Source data
════════

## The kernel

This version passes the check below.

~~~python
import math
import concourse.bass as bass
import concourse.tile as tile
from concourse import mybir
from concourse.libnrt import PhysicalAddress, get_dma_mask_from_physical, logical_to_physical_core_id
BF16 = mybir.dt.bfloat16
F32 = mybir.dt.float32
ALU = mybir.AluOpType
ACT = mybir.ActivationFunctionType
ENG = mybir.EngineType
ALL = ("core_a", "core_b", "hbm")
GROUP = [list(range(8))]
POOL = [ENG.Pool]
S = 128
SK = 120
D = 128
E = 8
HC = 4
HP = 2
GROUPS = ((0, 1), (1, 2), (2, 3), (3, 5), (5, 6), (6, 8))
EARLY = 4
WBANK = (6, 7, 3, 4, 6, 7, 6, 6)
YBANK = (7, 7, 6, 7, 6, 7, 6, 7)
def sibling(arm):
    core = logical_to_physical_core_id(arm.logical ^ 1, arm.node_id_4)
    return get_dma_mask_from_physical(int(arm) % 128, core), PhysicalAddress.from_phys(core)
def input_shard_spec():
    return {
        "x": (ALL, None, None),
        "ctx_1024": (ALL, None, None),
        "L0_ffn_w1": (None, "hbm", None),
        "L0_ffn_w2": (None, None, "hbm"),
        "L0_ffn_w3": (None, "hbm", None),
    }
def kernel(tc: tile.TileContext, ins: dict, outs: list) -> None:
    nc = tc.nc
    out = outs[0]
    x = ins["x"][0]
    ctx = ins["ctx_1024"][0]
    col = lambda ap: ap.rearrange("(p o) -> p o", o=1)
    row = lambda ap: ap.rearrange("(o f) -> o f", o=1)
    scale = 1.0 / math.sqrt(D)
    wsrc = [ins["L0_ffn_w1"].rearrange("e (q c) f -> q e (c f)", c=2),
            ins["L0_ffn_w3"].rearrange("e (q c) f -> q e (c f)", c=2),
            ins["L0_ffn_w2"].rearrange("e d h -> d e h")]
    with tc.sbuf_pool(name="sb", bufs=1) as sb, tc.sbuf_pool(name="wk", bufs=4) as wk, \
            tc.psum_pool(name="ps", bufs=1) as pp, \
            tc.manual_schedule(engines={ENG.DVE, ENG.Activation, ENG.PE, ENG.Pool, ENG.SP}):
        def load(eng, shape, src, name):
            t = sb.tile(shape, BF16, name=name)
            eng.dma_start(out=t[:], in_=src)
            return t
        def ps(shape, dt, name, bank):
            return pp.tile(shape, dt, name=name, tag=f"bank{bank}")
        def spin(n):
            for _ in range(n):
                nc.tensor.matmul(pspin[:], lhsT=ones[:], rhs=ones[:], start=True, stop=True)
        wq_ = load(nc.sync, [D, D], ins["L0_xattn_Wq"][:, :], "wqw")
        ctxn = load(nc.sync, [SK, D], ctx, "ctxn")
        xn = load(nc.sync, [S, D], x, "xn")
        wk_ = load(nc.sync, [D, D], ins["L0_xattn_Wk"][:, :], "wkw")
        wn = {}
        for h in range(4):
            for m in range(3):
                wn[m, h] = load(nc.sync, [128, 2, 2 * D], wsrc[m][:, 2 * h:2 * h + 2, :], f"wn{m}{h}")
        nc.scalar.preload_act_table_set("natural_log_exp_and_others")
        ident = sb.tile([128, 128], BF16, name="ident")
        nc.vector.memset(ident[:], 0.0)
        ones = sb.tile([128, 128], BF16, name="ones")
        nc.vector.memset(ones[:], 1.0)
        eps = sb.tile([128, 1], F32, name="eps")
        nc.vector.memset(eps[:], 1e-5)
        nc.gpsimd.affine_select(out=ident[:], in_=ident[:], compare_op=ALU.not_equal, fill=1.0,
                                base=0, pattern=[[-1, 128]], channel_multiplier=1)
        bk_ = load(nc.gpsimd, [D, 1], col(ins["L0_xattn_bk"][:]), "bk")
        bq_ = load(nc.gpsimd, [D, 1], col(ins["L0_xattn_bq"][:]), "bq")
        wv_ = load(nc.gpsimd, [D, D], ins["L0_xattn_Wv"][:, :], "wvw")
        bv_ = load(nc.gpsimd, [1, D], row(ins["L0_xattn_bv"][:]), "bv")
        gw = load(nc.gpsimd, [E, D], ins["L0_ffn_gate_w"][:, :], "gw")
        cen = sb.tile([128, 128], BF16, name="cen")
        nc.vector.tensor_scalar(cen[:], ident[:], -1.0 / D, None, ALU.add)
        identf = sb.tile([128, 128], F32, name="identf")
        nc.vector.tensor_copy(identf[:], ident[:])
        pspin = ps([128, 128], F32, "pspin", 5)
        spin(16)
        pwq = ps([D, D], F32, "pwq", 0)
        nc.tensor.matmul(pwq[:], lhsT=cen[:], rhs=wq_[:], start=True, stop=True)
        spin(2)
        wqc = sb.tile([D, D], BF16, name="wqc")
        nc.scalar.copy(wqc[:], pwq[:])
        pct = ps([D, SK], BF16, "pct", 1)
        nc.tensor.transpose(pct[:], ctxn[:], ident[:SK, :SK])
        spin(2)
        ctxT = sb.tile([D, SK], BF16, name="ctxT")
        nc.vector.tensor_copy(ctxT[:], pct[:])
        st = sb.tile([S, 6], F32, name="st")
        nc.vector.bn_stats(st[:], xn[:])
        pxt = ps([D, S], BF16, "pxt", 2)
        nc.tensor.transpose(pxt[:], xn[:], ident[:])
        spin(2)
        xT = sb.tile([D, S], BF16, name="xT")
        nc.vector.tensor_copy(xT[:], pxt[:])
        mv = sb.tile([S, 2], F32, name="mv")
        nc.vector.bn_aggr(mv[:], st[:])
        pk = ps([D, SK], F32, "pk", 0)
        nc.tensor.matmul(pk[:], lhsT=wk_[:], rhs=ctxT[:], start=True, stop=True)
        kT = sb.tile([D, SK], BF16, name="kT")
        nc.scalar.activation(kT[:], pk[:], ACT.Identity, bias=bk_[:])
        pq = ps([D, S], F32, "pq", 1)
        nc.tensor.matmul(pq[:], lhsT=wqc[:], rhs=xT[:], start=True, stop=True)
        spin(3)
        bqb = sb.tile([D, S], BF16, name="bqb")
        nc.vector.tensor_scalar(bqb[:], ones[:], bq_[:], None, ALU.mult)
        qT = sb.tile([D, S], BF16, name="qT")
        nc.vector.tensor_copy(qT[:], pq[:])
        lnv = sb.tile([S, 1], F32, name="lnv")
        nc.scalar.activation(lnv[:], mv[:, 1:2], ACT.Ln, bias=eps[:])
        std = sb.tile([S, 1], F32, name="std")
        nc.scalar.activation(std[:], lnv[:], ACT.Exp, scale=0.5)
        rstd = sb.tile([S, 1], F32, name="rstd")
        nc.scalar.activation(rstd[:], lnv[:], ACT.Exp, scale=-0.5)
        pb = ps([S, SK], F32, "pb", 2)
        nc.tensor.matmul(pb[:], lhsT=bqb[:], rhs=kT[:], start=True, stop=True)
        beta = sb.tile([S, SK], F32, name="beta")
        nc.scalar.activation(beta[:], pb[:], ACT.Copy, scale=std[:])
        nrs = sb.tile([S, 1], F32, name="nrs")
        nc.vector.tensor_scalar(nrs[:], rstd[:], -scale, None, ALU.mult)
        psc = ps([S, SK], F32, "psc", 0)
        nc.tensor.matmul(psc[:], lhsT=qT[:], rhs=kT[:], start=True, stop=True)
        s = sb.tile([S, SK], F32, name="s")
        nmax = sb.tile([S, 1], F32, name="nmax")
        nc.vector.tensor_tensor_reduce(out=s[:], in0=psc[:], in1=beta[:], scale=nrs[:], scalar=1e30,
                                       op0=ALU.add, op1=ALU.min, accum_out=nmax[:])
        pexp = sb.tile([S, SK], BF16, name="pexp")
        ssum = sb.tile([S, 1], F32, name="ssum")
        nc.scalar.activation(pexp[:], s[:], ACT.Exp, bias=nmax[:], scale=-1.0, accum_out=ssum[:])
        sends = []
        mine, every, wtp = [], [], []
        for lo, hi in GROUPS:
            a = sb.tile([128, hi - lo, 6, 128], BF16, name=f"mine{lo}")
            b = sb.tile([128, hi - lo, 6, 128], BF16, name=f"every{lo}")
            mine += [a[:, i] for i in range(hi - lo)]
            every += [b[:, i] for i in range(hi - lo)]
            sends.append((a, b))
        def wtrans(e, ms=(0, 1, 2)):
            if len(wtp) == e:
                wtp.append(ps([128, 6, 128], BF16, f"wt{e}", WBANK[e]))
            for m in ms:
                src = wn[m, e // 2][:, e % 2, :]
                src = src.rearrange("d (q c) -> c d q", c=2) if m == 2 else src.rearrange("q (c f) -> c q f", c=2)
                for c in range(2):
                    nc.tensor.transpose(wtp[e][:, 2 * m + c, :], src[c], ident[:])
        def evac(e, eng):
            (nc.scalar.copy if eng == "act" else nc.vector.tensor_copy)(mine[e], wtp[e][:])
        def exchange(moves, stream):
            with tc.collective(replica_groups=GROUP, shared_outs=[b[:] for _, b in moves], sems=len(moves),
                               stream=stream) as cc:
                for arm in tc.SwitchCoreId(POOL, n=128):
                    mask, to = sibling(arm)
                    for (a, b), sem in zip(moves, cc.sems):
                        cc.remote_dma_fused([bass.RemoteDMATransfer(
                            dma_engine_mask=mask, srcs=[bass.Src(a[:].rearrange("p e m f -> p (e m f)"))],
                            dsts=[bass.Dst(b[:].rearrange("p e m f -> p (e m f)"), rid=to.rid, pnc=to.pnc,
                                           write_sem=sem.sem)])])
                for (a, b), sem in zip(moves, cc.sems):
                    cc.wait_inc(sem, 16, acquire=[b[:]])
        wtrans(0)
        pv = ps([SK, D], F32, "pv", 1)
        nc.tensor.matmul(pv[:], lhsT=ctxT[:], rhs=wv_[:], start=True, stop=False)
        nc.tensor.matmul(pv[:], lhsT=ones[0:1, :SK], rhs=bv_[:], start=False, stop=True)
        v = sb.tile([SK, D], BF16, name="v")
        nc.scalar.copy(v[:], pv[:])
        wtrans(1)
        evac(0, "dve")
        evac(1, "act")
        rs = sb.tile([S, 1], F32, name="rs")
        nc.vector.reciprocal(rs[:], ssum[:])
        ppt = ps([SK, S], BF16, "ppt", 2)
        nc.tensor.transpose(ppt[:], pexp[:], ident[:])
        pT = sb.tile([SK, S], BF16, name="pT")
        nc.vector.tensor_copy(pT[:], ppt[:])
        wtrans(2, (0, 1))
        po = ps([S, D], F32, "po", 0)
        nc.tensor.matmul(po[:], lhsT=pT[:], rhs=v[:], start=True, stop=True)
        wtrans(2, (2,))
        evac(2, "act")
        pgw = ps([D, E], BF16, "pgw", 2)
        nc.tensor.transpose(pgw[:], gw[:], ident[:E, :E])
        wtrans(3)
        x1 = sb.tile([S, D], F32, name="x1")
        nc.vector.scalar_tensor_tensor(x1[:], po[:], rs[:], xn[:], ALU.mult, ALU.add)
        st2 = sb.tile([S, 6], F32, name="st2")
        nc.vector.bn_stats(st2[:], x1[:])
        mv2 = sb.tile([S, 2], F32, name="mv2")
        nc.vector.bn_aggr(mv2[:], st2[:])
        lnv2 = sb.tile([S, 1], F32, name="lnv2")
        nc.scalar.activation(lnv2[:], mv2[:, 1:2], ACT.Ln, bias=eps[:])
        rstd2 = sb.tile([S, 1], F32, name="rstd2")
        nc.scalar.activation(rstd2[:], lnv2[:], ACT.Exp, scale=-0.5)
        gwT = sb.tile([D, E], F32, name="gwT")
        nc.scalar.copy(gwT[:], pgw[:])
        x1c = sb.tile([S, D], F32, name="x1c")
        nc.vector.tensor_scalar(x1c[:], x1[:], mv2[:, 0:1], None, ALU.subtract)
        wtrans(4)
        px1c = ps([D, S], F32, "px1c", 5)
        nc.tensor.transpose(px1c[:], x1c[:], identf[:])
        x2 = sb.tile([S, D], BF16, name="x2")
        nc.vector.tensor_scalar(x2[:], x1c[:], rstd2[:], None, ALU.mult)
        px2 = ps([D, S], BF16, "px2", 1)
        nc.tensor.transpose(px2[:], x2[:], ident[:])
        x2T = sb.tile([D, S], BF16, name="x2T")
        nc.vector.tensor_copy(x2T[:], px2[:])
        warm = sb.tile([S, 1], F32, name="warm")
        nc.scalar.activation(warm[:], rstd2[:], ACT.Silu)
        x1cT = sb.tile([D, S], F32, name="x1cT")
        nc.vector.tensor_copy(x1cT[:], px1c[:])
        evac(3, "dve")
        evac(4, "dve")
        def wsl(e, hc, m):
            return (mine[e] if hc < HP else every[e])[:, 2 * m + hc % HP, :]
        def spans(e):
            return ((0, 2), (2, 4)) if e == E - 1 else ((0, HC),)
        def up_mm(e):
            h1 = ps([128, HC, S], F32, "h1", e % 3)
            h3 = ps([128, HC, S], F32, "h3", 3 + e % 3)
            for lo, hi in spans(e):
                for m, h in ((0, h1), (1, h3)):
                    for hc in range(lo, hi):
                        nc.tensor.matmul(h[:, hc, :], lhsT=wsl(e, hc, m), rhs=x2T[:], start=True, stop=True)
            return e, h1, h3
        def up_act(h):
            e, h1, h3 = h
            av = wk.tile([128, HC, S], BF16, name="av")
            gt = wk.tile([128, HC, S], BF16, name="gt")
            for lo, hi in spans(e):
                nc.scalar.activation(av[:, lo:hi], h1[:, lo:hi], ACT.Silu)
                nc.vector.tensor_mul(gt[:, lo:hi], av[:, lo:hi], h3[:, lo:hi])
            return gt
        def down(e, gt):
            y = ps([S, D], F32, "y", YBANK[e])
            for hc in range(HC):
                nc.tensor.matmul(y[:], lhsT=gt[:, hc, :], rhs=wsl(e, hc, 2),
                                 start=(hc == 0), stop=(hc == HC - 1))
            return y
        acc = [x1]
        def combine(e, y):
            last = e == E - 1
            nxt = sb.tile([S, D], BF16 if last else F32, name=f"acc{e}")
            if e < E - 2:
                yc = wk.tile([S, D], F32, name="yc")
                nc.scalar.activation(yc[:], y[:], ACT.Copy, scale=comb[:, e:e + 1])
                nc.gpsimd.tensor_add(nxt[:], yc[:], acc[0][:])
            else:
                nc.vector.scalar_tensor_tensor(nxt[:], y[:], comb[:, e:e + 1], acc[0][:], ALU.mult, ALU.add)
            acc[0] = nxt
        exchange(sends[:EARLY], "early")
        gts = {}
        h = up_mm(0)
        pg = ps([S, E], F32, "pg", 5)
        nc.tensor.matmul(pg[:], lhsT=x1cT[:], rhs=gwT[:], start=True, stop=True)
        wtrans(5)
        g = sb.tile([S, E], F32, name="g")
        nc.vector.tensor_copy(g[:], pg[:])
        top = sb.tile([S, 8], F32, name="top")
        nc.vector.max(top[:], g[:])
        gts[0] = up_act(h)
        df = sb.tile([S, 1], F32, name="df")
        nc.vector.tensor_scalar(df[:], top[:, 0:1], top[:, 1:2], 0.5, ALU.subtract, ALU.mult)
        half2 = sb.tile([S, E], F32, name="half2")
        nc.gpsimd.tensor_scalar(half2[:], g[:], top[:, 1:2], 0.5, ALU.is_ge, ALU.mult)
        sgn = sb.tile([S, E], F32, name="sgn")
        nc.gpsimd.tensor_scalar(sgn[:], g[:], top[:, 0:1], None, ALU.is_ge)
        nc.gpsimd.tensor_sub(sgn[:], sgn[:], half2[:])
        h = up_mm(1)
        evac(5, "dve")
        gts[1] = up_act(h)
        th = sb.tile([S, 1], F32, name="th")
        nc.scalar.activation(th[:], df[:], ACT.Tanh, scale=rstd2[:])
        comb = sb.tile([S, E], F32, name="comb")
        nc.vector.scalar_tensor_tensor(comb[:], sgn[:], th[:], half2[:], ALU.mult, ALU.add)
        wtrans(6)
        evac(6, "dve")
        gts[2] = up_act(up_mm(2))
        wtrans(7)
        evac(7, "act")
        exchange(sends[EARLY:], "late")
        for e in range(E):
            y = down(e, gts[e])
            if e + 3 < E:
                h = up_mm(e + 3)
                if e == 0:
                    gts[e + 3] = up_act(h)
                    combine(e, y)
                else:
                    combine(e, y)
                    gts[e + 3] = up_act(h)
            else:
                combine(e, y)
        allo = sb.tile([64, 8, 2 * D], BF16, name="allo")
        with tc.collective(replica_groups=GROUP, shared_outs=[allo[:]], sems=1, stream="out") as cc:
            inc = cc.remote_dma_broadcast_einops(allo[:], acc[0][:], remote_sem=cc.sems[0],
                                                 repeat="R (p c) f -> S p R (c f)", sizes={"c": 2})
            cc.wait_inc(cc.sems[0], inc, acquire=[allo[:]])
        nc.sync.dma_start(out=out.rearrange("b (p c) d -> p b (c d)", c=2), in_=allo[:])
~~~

════════

Directions
With the line that has "mine += [a[:, i]" as the first and the line that has "src = wn[m, e" as the last, repeat exactly that run of lines above and no more.

Reply
            mine += [a[:, i] for i in range(hi - lo)]
            every += [b[:, i] for i in range(hi - lo)]
            sends.append((a, b))
        def wtrans(e, ms=(0, 1, 2)):
            if len(wtp) == e:
                wtp.append(ps([128, 6, 128], BF16, f"wt{e}", WBANK[e]))
            for m in ms:
                src = wn[m, e // 2][:, e % 2, :]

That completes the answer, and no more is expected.